(About this exercise) Copy every line from the data below in which the string "slotbuf" can be found.

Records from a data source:
§ §

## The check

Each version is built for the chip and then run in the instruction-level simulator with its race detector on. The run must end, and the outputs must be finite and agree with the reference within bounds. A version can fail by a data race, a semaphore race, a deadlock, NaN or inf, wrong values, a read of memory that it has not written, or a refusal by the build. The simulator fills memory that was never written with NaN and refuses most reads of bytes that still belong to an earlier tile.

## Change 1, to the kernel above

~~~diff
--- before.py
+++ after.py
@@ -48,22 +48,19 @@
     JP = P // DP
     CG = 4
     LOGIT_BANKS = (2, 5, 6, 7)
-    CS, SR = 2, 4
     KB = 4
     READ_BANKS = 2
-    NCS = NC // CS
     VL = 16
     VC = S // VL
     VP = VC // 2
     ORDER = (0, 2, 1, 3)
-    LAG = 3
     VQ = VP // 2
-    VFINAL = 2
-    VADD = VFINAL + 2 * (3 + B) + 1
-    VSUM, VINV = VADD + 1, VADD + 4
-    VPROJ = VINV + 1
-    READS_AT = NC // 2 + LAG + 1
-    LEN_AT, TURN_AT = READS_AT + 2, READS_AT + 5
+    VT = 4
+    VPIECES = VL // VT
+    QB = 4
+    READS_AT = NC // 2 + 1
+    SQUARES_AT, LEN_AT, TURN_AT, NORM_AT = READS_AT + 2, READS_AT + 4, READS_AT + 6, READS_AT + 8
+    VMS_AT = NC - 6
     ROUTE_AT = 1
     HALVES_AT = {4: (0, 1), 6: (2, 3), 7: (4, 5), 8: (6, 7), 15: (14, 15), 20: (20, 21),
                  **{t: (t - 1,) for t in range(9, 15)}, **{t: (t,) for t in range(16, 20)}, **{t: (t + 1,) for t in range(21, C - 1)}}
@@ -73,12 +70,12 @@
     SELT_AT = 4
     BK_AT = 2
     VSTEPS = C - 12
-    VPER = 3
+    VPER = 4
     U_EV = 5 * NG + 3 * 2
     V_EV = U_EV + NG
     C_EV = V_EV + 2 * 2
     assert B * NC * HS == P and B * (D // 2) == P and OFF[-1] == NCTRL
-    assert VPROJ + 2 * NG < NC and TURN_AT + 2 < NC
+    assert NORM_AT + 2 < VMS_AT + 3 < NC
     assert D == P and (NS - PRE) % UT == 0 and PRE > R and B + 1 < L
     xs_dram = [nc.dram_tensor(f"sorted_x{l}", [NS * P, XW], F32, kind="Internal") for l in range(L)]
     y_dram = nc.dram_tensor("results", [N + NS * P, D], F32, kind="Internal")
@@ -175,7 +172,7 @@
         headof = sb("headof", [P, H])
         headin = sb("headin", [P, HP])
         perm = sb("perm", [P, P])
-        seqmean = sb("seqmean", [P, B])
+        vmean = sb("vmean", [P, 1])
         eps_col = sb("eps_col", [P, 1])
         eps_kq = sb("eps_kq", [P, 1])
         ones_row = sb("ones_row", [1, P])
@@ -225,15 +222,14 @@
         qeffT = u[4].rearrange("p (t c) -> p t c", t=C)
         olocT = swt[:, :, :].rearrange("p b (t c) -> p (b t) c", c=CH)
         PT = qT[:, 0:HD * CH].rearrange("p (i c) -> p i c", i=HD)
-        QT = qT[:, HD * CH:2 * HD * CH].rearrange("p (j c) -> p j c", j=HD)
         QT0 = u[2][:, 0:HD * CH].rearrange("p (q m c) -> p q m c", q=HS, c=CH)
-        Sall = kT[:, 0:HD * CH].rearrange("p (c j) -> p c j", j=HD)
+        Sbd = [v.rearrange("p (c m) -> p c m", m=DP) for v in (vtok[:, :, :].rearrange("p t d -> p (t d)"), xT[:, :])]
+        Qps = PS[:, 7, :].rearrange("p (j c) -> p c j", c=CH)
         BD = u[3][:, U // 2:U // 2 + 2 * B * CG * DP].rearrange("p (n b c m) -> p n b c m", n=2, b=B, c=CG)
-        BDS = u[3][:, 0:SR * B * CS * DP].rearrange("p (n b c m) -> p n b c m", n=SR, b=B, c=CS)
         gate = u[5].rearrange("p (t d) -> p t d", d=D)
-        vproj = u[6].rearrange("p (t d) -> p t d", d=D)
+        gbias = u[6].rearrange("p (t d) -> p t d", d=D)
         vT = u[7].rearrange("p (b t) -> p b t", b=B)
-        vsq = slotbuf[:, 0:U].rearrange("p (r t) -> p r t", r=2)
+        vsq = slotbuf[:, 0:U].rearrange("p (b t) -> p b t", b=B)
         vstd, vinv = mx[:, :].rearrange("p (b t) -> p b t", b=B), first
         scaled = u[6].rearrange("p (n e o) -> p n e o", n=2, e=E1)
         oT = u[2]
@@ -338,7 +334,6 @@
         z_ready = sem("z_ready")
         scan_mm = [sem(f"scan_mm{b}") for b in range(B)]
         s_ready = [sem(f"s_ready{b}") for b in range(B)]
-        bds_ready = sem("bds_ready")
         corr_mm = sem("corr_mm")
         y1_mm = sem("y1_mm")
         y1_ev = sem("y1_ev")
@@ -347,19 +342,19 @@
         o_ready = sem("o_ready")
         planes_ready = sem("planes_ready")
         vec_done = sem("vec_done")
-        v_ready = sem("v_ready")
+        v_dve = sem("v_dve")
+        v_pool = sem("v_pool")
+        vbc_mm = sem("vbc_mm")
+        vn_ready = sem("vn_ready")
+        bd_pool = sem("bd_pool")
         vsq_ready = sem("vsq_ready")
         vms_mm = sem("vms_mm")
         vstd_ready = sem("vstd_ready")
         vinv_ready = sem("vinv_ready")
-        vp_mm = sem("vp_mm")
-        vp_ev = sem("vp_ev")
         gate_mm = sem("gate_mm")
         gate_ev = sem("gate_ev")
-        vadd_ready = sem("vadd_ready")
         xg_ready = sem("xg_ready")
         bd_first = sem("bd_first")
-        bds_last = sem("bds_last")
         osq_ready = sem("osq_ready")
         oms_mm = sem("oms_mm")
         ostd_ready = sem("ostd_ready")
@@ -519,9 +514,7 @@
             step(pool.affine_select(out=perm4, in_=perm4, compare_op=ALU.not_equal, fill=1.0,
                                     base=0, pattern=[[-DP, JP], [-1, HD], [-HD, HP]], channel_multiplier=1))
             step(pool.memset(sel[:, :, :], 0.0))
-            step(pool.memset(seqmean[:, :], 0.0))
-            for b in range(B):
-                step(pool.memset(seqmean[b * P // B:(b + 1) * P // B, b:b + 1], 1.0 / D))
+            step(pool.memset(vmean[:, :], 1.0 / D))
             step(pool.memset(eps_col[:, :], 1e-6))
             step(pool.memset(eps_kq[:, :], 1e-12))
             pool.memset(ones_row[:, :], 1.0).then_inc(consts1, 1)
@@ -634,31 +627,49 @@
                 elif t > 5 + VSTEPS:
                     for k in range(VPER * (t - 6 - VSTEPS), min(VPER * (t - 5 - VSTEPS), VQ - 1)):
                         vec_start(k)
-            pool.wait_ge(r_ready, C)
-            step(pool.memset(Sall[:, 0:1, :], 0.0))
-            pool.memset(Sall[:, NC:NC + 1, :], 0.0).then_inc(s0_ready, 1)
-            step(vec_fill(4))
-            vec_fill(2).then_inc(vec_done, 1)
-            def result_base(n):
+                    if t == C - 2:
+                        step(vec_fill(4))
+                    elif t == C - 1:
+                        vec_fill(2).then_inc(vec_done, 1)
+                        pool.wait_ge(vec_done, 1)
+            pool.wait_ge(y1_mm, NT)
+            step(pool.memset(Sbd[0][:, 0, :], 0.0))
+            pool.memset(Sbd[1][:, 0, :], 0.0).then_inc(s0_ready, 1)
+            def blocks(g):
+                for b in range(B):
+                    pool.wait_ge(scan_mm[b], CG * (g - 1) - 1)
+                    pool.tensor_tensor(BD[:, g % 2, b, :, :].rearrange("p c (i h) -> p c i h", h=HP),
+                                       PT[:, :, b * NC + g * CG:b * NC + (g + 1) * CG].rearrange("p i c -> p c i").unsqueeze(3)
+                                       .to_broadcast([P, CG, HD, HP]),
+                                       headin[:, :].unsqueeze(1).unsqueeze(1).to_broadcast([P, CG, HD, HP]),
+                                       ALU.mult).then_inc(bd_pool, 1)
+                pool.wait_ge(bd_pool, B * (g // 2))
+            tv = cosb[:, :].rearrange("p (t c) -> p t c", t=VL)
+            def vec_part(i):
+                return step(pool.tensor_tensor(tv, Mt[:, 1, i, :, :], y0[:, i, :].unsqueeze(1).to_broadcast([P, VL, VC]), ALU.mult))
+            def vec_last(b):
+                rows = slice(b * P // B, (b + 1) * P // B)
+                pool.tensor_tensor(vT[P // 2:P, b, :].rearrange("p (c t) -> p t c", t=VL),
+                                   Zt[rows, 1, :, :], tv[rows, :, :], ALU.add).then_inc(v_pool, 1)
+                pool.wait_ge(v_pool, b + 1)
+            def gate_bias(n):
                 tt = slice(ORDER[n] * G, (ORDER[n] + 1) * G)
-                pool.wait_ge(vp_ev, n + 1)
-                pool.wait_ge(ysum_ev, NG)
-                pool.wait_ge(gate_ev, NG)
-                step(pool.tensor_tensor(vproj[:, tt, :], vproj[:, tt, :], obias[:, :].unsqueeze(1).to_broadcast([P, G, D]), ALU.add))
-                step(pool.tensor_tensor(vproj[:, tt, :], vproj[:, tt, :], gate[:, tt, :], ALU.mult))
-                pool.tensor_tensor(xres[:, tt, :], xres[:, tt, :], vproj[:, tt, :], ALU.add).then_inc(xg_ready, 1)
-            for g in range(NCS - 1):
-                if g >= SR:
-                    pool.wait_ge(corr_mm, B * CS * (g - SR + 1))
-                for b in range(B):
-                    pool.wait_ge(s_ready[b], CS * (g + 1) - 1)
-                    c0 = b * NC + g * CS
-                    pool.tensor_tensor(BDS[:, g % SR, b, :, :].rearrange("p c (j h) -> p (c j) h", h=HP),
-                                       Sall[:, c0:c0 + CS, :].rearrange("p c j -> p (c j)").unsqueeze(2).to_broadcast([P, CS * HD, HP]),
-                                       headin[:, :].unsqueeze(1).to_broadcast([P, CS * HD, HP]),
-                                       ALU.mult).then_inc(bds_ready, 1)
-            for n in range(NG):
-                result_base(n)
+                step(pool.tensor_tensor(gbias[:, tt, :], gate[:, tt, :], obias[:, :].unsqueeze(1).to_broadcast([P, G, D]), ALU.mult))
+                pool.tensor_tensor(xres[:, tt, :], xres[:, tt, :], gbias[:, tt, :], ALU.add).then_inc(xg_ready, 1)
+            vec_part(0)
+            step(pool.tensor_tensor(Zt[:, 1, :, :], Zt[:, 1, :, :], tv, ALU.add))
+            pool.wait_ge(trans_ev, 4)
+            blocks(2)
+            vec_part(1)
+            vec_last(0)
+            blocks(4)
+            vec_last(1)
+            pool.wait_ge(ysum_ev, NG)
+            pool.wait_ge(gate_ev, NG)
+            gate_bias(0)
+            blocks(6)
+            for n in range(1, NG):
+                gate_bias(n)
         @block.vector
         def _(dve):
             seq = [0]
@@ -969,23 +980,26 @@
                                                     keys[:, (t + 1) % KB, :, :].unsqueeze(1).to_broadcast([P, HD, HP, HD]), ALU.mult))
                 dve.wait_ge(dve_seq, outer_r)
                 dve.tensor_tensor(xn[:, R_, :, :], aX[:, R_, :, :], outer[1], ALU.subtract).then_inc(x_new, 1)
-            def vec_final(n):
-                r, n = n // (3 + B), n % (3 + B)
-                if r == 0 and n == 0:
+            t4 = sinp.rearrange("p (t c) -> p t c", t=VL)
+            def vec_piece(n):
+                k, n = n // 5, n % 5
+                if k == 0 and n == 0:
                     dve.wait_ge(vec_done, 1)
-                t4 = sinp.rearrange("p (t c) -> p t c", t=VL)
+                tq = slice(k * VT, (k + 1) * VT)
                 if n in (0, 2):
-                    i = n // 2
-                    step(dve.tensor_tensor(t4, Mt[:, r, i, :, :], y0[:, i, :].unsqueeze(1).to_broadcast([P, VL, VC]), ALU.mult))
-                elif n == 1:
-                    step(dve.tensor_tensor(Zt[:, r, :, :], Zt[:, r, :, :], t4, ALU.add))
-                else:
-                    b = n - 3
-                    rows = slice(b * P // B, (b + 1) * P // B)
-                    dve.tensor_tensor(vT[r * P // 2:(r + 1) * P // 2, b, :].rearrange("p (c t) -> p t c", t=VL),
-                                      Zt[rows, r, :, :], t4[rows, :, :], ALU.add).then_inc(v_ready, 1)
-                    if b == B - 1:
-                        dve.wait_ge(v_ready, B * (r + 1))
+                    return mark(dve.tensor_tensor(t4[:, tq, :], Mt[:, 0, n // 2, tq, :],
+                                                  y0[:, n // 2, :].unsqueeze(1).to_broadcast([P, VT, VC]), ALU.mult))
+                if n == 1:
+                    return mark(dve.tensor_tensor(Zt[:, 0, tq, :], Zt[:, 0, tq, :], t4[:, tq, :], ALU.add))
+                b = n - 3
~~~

§ §

(Result)
-        vsq = slotbuf[:, 0:U].rearrange("p (r t) -> p r t", r=2)
+        vsq = slotbuf[:, 0:U].rearrange("p (b t) -> p b t", b=B)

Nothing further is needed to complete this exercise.